(Records for this exercise Opens)
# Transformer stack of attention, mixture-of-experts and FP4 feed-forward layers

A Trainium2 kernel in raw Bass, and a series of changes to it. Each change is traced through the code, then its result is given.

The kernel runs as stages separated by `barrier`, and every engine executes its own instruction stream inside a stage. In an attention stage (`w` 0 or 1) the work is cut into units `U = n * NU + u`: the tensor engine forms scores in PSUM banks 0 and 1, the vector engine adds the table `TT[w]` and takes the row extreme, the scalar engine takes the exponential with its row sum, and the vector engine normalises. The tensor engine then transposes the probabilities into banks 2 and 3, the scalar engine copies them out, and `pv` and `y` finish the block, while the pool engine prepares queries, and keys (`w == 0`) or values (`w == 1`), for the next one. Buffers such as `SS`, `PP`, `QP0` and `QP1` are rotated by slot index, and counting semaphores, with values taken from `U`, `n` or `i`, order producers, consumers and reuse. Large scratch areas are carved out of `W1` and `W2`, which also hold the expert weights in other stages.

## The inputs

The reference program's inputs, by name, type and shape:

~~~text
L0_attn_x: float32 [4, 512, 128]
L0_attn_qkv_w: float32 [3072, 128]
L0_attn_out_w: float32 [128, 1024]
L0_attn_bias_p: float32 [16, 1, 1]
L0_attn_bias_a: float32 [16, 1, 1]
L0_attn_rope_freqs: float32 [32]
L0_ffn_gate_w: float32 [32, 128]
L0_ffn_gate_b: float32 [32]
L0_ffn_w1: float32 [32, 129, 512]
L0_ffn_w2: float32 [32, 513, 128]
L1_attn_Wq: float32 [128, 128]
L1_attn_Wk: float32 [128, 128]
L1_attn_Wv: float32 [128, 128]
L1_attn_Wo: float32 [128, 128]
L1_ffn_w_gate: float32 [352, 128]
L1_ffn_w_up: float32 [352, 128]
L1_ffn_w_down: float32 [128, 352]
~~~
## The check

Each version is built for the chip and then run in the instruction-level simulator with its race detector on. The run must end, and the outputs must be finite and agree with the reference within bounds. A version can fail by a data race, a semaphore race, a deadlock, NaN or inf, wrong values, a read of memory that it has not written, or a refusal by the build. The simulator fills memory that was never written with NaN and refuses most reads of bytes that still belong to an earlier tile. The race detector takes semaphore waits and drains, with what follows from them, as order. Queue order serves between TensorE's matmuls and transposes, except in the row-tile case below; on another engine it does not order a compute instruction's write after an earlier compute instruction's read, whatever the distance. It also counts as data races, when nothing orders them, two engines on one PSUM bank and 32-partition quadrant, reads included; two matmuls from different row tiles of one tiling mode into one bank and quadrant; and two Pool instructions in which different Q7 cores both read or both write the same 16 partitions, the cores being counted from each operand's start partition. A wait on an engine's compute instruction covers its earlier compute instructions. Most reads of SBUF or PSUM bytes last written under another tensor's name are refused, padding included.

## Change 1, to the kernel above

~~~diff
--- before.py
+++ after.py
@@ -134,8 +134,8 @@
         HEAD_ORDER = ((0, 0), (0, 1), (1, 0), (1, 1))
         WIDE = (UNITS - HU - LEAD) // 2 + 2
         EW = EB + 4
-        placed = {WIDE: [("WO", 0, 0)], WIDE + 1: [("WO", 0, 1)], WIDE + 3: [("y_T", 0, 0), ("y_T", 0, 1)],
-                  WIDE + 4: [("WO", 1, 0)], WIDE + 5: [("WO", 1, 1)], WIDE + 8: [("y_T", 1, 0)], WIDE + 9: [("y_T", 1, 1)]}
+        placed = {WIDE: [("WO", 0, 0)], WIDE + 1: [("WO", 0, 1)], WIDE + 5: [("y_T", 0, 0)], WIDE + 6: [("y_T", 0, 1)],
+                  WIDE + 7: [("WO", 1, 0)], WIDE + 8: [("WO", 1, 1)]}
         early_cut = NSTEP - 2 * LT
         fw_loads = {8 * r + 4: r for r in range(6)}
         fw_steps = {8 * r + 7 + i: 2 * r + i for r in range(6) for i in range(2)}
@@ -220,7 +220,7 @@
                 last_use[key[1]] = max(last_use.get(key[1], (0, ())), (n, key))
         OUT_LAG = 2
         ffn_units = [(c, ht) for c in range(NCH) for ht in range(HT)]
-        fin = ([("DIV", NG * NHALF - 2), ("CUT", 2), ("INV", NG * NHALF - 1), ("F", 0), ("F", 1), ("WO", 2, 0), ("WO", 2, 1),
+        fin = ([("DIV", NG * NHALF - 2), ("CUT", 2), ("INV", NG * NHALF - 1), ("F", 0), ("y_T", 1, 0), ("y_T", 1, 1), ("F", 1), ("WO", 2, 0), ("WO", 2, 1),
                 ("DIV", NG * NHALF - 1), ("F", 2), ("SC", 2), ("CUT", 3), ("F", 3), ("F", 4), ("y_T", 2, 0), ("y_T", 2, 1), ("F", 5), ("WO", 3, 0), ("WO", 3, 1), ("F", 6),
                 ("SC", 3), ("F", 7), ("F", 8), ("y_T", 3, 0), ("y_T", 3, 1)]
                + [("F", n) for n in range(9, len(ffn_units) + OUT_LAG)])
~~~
(Records for this exercise Closes)
__Work item__
Nothing but the lines from the one that contains "HEAD_ORDER = ((0, 0), (0, 1), (1, 0), (1, 1))" to the end of the listing should be given again, each exactly as it appears.

__Response below__
         HEAD_ORDER = ((0, 0), (0, 1), (1, 0), (1, 1))
         WIDE = (UNITS - HU - LEAD) // 2 + 2
         EW = EB + 4
-        placed = {WIDE: [("WO", 0, 0)], WIDE + 1: [("WO", 0, 1)], WIDE + 3: [("y_T", 0, 0), ("y_T", 0, 1)],
-                  WIDE + 4: [("WO", 1, 0)], WIDE + 5: [("WO", 1, 1)], WIDE + 8: [("y_T", 1, 0)], WIDE + 9: [("y_T", 1, 1)]}
+        placed = {WIDE: [("WO", 0, 0)], WIDE + 1: [("WO", 0, 1)], WIDE + 5: [("y_T", 0, 0)], WIDE + 6: [("y_T", 0, 1)],
+                  WIDE + 7: [("WO", 1, 0)], WIDE + 8: [("WO", 1, 1)]}
         early_cut = NSTEP - 2 * LT
         fw_loads = {8 * r + 4: r for r in range(6)}
         fw_steps = {8 * r + 7 + i: 2 * r + i for r in range(6) for i in range(2)}
@@ -220,7 +220,7 @@
                 last_use[key[1]] = max(last_use.get(key[1], (0, ())), (n, key))
         OUT_LAG = 2
         ffn_units = [(c, ht) for c in range(NCH) for ht in range(HT)]
-        fin = ([("DIV", NG * NHALF - 2), ("CUT", 2), ("INV", NG * NHALF - 1), ("F", 0), ("F", 1), ("WO", 2, 0), ("WO", 2, 1),
+        fin = ([("DIV", NG * NHALF - 2), ("CUT", 2), ("INV", NG * NHALF - 1), ("F", 0), ("y_T", 1, 0), ("y_T", 1, 1), ("F", 1), ("WO", 2, 0), ("WO", 2, 1),
                 ("DIV", NG * NHALF - 1), ("F", 2), ("SC", 2), ("CUT", 3), ("F", 3), ("F", 4), ("y_T", 2, 0), ("y_T", 2, 1), ("F", 5), ("WO", 3, 0), ("WO", 3, 1), ("F", 6),
                 ("SC", 3), ("F", 7), ("F", 8), ("y_T", 3, 0), ("y_T", 3, 1)]
                + [("F", n) for n in range(9, len(ffn_units) + OUT_LAG)])
~~~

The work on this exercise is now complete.